● WHAT THE EXERCISE ASKS:
Print exactly what the entries say, line by line, from the first line down to the one with "## The edit", inclusive.

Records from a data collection
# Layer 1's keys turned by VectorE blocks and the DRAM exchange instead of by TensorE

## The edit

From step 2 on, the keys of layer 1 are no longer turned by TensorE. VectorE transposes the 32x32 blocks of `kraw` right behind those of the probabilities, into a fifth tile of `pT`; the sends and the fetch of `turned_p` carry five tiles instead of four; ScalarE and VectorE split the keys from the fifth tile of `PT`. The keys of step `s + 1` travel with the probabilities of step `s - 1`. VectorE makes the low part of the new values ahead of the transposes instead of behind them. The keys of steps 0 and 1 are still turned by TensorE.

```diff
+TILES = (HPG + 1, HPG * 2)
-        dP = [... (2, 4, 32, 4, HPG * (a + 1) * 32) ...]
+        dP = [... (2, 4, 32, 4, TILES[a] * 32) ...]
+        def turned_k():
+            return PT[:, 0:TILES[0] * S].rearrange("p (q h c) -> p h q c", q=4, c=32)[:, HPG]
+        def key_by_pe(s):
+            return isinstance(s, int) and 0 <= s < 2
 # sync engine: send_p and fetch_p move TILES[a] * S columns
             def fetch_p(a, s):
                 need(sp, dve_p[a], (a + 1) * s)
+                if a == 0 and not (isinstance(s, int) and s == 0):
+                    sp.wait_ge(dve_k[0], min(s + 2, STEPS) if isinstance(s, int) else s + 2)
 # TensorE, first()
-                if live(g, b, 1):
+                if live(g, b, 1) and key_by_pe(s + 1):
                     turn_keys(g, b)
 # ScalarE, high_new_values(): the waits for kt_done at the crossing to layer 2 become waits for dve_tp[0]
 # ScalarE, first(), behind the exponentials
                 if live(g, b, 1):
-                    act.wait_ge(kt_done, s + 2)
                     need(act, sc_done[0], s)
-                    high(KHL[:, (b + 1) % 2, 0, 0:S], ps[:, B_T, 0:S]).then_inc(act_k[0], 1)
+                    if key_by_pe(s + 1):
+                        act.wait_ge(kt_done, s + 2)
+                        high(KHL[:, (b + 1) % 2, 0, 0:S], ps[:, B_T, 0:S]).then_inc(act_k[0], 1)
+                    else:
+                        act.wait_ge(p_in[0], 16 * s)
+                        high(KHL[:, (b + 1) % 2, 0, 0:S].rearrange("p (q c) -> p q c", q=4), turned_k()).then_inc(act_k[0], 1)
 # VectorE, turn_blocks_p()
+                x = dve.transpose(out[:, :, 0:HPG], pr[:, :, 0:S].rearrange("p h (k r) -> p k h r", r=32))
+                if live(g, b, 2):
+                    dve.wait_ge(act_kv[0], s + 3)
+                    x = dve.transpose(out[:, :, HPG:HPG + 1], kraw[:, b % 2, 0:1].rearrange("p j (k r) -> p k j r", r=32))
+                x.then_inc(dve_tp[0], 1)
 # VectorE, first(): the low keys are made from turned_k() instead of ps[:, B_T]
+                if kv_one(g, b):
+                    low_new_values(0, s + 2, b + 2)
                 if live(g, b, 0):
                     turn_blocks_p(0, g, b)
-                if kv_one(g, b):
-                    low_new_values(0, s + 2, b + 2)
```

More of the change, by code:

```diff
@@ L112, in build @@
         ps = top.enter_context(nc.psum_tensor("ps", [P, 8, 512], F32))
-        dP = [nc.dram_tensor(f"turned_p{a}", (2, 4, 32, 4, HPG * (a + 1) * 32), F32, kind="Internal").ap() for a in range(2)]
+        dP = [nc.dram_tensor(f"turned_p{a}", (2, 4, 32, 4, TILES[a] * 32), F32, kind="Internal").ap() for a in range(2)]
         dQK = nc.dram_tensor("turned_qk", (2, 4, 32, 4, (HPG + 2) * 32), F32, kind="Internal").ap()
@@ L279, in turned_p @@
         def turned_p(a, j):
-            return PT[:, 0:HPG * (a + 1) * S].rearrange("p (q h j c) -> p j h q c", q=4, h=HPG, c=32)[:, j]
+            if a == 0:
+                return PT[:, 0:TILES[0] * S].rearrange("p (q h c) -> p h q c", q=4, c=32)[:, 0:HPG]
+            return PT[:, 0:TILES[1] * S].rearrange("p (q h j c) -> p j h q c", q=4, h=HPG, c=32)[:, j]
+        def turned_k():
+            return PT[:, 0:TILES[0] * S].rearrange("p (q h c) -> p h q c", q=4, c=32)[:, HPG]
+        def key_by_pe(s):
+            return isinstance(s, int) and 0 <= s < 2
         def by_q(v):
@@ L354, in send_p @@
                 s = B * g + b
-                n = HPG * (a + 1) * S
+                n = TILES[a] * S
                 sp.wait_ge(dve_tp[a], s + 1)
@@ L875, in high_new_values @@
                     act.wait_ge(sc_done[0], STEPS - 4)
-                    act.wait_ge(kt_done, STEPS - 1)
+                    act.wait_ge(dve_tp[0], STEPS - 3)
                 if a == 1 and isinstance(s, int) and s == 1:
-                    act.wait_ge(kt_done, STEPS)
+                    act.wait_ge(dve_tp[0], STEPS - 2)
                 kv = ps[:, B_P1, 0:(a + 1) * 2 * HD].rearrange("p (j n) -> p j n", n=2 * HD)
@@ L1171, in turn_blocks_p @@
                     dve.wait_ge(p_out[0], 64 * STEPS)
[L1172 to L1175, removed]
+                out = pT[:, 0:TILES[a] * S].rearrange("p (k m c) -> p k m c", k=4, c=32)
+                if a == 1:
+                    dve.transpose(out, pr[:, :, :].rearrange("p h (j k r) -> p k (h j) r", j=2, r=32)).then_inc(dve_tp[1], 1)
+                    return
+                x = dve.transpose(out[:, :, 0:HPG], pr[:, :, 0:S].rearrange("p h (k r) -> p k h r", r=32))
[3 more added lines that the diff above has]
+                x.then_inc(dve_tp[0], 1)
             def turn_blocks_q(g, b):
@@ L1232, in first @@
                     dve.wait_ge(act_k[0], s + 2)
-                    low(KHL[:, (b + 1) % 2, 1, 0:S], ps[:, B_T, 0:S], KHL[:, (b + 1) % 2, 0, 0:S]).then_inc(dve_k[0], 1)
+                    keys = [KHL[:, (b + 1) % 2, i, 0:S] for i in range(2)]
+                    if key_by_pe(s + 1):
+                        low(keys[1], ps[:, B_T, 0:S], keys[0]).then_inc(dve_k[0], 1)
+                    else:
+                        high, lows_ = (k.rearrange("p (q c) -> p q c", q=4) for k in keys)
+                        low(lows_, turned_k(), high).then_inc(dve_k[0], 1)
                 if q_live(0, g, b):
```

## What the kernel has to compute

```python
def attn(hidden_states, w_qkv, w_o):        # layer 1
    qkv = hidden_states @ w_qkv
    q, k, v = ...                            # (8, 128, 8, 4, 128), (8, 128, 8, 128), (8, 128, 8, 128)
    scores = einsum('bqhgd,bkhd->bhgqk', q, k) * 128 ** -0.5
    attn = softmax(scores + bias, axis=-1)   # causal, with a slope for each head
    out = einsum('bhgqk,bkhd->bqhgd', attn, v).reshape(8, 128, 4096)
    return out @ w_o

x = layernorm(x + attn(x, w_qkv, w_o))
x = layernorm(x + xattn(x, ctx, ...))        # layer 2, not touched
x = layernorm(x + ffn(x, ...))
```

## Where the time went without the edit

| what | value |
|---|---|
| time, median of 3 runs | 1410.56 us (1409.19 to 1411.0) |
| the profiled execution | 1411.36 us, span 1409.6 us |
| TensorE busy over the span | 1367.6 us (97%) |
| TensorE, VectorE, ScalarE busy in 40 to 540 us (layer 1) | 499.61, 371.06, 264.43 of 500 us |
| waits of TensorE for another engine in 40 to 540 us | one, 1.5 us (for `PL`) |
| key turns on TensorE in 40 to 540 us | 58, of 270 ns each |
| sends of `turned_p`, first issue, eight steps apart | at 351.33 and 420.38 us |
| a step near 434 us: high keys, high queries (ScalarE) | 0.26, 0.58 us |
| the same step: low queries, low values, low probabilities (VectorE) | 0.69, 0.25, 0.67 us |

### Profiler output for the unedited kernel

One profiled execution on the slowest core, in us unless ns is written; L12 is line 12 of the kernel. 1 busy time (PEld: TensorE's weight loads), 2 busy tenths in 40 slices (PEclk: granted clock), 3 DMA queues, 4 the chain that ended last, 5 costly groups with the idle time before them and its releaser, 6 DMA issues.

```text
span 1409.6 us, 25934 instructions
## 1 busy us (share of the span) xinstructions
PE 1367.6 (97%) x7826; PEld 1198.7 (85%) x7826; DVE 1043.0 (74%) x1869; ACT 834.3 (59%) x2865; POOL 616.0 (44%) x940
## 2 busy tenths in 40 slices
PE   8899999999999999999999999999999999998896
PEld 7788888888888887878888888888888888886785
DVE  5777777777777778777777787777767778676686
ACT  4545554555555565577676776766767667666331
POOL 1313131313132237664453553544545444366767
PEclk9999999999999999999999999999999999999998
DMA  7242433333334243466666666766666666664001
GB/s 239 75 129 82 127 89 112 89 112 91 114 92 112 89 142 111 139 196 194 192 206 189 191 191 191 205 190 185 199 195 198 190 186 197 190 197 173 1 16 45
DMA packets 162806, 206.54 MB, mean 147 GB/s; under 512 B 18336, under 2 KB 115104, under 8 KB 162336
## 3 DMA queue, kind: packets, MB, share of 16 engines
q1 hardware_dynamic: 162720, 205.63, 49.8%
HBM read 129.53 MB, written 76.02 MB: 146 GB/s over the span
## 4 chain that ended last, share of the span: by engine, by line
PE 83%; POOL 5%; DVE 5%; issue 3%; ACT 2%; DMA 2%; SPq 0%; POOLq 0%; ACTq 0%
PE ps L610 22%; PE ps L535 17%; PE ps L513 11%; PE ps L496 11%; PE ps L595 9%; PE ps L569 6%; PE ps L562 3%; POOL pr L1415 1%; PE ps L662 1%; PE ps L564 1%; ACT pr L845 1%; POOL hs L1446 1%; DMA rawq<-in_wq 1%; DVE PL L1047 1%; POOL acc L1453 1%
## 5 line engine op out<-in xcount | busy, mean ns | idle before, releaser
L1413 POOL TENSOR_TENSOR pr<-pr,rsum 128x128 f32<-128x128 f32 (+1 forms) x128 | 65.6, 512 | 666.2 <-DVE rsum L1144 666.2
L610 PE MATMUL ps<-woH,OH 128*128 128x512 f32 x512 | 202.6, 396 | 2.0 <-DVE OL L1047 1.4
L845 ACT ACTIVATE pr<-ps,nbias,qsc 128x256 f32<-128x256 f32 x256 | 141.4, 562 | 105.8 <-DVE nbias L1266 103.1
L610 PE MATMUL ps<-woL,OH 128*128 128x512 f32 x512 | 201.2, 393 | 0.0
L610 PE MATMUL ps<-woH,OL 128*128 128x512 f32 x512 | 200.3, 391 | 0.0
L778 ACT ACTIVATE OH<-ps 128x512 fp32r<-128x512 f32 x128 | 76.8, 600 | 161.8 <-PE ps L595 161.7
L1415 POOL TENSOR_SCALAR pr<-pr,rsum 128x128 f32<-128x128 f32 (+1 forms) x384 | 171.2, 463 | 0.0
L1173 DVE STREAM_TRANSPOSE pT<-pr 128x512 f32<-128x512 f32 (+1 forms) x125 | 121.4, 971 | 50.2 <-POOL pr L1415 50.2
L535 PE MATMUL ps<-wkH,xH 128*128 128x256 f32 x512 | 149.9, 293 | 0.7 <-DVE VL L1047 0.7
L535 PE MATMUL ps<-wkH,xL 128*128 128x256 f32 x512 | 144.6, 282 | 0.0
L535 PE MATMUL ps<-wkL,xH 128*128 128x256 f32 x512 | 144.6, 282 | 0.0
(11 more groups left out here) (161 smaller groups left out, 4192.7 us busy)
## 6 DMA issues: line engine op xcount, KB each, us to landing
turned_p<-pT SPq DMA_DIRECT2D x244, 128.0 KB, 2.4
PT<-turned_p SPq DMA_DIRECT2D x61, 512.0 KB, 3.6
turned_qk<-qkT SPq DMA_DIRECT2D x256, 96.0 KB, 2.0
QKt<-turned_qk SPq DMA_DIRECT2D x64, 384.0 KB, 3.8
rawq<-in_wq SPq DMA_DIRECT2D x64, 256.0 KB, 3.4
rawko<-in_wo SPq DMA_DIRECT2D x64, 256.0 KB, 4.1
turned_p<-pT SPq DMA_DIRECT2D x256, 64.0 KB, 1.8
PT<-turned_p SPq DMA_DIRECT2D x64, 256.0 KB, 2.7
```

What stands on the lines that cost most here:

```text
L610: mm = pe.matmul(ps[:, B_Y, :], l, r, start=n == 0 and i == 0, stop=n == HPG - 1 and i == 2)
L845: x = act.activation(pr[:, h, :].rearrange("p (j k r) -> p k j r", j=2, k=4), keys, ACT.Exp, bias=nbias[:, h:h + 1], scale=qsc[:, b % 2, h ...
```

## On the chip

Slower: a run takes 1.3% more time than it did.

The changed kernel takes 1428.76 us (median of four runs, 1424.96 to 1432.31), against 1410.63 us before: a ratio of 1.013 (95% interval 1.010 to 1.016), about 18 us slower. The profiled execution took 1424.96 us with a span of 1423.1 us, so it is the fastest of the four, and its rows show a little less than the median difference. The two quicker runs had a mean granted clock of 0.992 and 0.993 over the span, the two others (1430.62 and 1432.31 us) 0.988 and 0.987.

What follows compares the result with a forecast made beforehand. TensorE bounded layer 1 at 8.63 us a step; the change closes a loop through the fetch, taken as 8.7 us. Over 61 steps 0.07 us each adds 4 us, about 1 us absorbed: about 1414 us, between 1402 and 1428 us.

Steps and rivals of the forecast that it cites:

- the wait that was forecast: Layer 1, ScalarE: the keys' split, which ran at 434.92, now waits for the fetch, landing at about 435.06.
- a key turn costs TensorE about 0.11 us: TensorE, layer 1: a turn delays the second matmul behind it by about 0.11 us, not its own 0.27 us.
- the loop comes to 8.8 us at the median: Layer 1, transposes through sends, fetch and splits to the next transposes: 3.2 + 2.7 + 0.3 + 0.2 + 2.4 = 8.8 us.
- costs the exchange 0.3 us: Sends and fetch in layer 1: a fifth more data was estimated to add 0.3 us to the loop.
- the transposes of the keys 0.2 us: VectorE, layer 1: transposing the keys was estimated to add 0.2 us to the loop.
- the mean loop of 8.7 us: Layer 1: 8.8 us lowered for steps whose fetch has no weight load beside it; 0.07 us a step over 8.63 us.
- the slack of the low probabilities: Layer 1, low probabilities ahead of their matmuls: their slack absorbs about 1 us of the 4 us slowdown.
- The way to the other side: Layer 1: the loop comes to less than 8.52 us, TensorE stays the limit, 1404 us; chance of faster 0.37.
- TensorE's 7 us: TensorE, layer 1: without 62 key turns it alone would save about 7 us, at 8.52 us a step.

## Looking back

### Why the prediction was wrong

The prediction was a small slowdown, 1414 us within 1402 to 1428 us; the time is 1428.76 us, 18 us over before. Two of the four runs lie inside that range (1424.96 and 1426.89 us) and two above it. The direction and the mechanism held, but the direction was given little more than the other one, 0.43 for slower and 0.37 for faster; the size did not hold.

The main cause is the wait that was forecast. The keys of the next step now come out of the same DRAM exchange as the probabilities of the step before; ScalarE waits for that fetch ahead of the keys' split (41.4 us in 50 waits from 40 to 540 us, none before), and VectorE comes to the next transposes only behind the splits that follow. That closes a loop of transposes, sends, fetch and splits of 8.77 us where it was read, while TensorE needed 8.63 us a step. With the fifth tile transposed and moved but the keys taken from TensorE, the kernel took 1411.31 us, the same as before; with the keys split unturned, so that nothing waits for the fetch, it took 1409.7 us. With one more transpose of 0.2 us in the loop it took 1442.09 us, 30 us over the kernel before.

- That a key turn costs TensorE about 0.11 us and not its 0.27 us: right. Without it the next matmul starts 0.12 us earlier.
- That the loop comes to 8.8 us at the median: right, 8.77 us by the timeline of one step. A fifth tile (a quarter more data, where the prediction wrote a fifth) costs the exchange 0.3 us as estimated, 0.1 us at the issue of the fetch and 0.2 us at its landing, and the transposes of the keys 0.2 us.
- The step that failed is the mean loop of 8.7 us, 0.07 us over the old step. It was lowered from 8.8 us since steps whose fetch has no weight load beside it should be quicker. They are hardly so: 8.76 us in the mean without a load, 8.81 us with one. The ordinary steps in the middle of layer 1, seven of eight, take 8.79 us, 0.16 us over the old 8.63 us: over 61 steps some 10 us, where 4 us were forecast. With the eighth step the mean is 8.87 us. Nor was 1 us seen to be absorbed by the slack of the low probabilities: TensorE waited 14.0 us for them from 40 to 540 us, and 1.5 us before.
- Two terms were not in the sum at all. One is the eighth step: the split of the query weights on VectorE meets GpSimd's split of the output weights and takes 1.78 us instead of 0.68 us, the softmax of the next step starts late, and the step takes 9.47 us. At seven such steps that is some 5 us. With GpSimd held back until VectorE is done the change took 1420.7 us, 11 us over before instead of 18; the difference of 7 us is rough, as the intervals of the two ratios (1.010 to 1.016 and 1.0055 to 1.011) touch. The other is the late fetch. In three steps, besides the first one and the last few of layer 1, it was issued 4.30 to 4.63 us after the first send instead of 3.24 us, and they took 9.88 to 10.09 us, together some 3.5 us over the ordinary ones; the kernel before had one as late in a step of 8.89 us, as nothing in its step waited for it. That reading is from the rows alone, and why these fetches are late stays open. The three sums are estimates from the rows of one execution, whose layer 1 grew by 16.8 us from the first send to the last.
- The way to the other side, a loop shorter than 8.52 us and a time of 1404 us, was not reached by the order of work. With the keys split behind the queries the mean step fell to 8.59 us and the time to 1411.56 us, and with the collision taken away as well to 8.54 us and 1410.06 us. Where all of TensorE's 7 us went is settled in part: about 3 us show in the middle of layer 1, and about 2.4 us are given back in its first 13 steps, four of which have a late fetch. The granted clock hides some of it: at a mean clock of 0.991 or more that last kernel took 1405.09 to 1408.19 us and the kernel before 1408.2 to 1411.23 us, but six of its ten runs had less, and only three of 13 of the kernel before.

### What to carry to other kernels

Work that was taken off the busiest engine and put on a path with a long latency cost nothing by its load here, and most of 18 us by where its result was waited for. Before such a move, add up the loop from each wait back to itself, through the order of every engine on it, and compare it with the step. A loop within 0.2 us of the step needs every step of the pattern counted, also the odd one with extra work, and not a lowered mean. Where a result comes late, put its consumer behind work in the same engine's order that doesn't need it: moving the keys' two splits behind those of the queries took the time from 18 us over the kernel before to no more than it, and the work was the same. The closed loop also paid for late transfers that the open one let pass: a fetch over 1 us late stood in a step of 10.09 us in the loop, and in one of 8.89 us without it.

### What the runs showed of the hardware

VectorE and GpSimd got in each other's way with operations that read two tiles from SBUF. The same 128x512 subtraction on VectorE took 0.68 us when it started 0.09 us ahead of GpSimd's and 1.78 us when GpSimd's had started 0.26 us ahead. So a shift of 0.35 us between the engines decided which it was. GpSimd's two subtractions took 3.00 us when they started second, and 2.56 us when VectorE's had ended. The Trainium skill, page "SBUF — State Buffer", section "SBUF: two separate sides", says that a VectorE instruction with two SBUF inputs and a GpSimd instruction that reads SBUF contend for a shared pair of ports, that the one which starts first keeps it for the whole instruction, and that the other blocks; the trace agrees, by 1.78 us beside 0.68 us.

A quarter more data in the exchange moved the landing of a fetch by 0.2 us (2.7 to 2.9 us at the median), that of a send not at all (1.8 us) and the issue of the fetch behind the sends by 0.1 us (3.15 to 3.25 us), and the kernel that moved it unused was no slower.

● ANSWER TO THE EXERCISE:
# Layer 1's keys turned by VectorE blocks and the DRAM exchange instead of by TensorE

## The edit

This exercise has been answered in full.